[The Surprising Adventures of Baron Munchausen by Rudolph Erich Raspe]@TWC D-Link bookThe Surprising Adventures of Baron Munchausen INTRODUCTION 21/31
Among these was Raspe, who years afterwards, when he was starving in London, bethought himself of the incomparable baron.
He half remembered some of his sporting stories, and supplemented these by gleanings from his own commonplace book.
The result is a curious medley, which testifies clearly to learning and wit, and also to the turning over of musty old books of _facetiae_ written in execrable Latin. The story of the Baron's horse being cut in two by the descending portcullis of a besieged town, and the horseman's innocence of the fact until, upon reaching a fountain in the midst of the city, the insatiate thirst of the animal betrayed his deficiency in hind quarters, was probably derived by Raspe from the _Facetiae Bebelianae_ of Heinrich Bebel, first published at Strassburgh in 1508. There it is given as follows: "De Insigni Mendacio.
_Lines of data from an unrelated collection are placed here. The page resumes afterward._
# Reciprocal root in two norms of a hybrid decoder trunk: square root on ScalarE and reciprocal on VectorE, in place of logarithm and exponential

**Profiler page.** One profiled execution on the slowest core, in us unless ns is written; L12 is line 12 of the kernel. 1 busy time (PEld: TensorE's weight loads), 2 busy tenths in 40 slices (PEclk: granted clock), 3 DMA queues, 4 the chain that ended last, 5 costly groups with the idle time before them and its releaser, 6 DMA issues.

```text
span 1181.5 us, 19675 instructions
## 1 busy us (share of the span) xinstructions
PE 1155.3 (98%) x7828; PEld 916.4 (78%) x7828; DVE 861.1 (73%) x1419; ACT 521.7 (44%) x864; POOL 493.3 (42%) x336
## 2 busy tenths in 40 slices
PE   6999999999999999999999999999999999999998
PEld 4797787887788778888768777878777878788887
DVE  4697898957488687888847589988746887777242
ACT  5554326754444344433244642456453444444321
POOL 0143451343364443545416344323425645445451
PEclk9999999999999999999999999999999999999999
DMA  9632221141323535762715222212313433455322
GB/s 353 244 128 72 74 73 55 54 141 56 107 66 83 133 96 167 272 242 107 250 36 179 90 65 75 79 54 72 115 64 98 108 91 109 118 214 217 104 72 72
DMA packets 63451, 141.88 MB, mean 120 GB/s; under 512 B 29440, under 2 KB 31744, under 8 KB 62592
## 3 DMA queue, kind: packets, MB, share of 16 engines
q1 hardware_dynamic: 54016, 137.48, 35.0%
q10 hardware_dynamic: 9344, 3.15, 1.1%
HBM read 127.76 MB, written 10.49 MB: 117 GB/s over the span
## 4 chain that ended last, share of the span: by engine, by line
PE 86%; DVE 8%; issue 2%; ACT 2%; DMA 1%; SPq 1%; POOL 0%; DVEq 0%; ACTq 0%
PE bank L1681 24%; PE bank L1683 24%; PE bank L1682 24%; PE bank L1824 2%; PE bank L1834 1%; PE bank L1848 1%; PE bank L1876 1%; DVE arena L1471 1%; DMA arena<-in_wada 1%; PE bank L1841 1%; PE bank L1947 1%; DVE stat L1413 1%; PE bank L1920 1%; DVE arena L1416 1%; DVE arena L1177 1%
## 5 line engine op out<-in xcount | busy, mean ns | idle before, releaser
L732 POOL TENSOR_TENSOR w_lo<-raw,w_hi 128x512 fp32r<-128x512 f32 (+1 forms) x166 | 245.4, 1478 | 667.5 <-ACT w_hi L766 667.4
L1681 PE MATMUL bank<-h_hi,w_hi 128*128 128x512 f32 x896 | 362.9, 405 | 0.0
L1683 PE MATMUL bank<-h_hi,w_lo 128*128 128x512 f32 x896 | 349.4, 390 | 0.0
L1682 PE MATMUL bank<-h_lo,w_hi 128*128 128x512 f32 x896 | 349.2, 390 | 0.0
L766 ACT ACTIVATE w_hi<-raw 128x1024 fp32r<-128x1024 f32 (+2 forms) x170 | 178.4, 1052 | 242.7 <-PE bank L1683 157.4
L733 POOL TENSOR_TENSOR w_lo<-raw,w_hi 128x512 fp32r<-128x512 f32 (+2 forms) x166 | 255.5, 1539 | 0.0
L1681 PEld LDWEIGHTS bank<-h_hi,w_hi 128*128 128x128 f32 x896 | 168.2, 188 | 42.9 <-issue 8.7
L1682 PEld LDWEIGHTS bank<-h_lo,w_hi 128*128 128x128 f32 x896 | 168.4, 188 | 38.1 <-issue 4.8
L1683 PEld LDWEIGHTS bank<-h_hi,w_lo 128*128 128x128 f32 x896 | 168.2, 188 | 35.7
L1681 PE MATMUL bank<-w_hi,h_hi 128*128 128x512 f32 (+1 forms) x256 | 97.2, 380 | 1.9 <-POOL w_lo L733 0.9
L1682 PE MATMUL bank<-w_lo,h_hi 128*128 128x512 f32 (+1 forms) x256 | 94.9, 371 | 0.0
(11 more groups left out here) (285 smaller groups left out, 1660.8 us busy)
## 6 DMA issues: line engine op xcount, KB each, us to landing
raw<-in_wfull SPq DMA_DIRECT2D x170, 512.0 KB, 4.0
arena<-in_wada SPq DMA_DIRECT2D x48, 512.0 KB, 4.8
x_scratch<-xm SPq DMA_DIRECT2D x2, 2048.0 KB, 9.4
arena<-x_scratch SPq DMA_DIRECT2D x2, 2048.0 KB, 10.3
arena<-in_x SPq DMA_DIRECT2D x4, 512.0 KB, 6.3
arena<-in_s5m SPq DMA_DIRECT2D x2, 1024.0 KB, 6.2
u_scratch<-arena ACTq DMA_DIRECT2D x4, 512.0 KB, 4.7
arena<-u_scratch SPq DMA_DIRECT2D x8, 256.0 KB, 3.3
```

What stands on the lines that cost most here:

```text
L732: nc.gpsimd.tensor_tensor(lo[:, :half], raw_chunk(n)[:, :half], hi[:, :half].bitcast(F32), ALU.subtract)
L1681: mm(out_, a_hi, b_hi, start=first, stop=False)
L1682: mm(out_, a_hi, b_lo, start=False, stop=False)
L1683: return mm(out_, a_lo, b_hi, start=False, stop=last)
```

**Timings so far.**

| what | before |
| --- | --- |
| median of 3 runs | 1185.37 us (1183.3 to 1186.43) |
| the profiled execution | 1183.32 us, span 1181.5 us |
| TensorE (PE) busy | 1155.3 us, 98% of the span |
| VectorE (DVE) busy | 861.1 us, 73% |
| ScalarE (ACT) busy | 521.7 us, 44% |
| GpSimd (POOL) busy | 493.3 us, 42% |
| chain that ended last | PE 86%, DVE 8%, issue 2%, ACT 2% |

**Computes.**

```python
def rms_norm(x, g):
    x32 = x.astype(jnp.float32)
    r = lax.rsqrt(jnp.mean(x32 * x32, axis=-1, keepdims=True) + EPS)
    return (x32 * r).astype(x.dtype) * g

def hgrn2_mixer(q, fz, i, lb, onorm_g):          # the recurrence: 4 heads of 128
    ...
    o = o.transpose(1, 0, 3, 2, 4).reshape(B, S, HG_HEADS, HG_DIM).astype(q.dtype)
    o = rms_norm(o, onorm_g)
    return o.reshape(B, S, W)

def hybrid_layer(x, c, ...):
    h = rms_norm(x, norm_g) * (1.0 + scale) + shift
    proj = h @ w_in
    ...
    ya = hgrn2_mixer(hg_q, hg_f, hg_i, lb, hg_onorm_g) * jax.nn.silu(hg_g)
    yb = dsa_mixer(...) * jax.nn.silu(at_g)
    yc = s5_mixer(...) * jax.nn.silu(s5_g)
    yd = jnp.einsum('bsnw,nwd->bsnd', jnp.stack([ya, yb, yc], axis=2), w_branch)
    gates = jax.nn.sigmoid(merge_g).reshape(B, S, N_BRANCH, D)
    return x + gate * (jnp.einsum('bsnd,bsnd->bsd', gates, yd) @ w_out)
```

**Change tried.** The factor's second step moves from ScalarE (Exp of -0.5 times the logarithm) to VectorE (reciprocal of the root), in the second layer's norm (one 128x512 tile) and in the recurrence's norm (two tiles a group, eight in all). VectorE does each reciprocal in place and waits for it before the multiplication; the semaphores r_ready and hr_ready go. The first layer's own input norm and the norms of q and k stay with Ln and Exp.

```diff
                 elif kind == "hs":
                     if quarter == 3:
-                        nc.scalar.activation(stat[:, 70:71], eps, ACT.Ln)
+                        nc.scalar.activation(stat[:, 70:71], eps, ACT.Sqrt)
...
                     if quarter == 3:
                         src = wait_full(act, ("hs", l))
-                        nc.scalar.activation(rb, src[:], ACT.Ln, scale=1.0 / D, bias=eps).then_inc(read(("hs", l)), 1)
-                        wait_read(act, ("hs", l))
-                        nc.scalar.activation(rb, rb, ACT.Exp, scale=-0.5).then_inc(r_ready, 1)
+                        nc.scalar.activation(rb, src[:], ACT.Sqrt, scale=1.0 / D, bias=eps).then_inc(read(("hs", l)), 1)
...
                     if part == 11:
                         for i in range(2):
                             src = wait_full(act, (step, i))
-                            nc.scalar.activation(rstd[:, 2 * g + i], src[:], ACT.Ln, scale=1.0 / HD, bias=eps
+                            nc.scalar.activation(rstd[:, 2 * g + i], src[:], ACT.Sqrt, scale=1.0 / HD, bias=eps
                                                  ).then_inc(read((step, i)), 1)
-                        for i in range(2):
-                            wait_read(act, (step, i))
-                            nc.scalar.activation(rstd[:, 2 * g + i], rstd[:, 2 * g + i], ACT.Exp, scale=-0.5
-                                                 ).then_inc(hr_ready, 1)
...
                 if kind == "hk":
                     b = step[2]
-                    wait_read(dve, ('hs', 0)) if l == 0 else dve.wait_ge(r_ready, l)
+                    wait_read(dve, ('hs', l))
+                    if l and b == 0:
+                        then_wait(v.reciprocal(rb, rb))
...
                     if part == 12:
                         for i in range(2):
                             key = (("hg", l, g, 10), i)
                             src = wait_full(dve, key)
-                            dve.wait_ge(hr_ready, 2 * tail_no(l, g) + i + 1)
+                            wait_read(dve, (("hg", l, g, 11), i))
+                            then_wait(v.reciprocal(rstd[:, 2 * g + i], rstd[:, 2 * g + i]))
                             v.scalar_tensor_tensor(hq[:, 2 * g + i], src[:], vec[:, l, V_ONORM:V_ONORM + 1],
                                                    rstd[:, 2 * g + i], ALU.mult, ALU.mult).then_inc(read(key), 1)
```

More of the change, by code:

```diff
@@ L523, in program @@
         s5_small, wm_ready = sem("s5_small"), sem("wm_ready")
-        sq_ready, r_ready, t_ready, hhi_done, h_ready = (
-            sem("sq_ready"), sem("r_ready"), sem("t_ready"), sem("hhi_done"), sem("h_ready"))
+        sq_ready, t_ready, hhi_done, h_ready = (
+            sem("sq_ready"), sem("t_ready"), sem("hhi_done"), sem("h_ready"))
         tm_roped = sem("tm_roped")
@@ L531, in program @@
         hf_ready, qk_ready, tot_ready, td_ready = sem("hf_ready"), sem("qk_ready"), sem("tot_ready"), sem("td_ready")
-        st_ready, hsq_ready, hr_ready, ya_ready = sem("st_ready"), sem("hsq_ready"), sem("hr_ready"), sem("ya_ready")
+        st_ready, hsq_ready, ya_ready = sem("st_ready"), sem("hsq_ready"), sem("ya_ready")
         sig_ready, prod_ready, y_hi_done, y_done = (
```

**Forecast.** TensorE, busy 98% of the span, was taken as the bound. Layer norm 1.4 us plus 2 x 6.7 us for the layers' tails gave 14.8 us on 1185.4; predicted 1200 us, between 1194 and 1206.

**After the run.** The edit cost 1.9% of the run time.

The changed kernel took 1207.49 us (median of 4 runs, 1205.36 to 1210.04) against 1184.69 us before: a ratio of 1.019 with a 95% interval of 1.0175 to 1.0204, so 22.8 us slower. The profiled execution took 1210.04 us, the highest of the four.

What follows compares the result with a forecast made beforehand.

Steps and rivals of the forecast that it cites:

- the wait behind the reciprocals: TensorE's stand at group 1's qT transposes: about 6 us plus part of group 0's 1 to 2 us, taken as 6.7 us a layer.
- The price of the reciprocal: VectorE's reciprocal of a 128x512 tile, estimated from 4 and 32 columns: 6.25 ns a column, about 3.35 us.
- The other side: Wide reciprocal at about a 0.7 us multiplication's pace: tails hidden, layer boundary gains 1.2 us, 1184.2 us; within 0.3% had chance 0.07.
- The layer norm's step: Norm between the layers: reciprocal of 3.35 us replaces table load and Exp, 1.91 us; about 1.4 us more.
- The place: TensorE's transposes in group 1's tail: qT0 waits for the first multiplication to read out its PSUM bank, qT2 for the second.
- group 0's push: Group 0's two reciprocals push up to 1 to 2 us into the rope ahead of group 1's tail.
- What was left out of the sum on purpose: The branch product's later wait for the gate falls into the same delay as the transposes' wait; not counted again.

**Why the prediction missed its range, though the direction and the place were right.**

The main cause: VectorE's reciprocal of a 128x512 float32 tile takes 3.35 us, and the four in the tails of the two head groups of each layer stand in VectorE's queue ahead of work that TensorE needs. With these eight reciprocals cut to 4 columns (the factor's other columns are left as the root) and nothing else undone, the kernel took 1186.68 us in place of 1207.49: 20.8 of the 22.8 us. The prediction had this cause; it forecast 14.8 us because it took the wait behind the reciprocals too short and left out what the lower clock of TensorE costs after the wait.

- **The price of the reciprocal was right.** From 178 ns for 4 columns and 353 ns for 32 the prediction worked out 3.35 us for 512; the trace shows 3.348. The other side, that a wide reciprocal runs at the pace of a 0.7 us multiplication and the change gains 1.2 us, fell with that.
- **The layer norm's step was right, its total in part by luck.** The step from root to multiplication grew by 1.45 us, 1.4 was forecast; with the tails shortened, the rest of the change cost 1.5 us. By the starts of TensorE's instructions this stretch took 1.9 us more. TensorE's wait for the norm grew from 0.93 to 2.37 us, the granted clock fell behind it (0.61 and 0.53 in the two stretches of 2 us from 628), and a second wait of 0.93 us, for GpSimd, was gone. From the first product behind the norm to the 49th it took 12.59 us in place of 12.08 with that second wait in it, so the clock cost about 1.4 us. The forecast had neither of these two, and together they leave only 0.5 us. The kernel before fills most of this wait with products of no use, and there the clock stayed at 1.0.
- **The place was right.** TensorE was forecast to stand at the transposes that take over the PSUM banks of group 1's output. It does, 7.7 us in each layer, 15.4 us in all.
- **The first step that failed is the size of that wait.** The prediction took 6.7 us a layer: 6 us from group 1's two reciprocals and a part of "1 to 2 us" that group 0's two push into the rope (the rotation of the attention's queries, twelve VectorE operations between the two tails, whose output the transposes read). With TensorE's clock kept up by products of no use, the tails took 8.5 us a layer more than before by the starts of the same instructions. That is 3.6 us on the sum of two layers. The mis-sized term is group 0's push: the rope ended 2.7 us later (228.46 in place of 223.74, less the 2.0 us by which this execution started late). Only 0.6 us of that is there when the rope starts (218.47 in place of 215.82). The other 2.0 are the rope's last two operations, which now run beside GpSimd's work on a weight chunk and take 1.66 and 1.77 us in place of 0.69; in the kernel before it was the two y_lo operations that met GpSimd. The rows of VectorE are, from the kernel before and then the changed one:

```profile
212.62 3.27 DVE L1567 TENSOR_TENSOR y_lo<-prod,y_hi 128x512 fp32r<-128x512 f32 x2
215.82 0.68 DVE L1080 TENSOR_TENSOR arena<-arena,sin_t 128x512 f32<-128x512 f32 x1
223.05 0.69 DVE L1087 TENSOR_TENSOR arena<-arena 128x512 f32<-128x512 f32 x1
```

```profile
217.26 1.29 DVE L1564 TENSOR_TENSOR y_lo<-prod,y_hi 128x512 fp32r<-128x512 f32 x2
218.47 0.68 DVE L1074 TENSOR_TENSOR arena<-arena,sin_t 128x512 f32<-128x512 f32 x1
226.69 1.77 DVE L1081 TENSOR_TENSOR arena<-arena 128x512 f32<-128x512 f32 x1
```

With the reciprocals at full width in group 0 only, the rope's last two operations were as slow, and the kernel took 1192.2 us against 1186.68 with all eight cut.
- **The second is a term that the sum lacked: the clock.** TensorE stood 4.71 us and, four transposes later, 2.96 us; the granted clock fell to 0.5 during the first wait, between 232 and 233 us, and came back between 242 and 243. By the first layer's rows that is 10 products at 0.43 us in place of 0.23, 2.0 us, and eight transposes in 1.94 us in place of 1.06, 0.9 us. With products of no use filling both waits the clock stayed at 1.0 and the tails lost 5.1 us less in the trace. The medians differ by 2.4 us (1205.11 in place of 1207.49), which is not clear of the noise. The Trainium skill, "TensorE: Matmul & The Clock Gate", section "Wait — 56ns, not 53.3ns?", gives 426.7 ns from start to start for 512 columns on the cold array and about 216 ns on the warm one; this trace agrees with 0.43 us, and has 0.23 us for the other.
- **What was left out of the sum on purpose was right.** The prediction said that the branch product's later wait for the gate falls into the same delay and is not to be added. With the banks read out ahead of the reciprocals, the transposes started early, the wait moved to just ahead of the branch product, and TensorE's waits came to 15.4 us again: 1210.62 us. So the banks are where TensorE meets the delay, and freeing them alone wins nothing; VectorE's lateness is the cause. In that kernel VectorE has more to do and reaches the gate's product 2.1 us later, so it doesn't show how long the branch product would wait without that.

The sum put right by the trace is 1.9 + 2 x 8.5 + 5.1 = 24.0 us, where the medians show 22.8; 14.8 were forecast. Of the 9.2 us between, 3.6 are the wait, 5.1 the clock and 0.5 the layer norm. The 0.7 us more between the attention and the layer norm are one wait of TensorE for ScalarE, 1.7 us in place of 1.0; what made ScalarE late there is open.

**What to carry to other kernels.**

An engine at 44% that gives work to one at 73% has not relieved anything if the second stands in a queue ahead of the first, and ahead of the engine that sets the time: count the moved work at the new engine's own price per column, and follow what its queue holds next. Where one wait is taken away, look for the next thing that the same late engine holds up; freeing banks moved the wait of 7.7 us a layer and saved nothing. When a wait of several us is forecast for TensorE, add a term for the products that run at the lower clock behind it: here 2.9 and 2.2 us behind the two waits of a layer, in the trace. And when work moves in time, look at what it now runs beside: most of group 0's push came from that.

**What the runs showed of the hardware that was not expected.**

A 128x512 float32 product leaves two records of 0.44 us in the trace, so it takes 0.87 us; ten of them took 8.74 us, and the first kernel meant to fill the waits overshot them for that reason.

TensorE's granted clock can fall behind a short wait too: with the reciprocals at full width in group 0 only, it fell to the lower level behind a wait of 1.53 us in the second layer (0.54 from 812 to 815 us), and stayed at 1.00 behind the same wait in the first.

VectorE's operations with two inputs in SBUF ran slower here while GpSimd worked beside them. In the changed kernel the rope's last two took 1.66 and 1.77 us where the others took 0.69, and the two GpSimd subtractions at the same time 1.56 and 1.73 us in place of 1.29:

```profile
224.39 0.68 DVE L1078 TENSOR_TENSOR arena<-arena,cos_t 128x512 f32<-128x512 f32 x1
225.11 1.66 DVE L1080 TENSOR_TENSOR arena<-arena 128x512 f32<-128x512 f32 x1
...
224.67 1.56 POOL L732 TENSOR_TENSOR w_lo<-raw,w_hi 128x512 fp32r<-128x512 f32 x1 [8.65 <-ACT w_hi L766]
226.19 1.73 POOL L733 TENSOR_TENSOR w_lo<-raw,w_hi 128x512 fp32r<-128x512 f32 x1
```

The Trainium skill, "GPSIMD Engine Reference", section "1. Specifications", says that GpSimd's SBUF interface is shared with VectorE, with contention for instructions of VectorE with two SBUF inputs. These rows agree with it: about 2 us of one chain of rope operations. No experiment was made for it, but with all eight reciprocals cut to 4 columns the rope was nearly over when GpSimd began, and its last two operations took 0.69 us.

Faber clavicularius quem superius fabrum mendaciorum dixi, narravit se tempore belli, credens suos se subsecuturos equitando ad cujusdam oppidi portas penetrasse: et cum ad portas venisset cataractam turre demissam, equum suum post ephippium discidisse, dimidiatumque reliquisse, atque se media parte equi ad forum usque oppidi equitasse, et caedem non modicam peregisse.
Sed cum retrocedere vellet multitudine hostium obrutus, tum demum equum cecidisse seque captum fuisse." The drinking at the fountain was probably an embellishment of Raspe's own.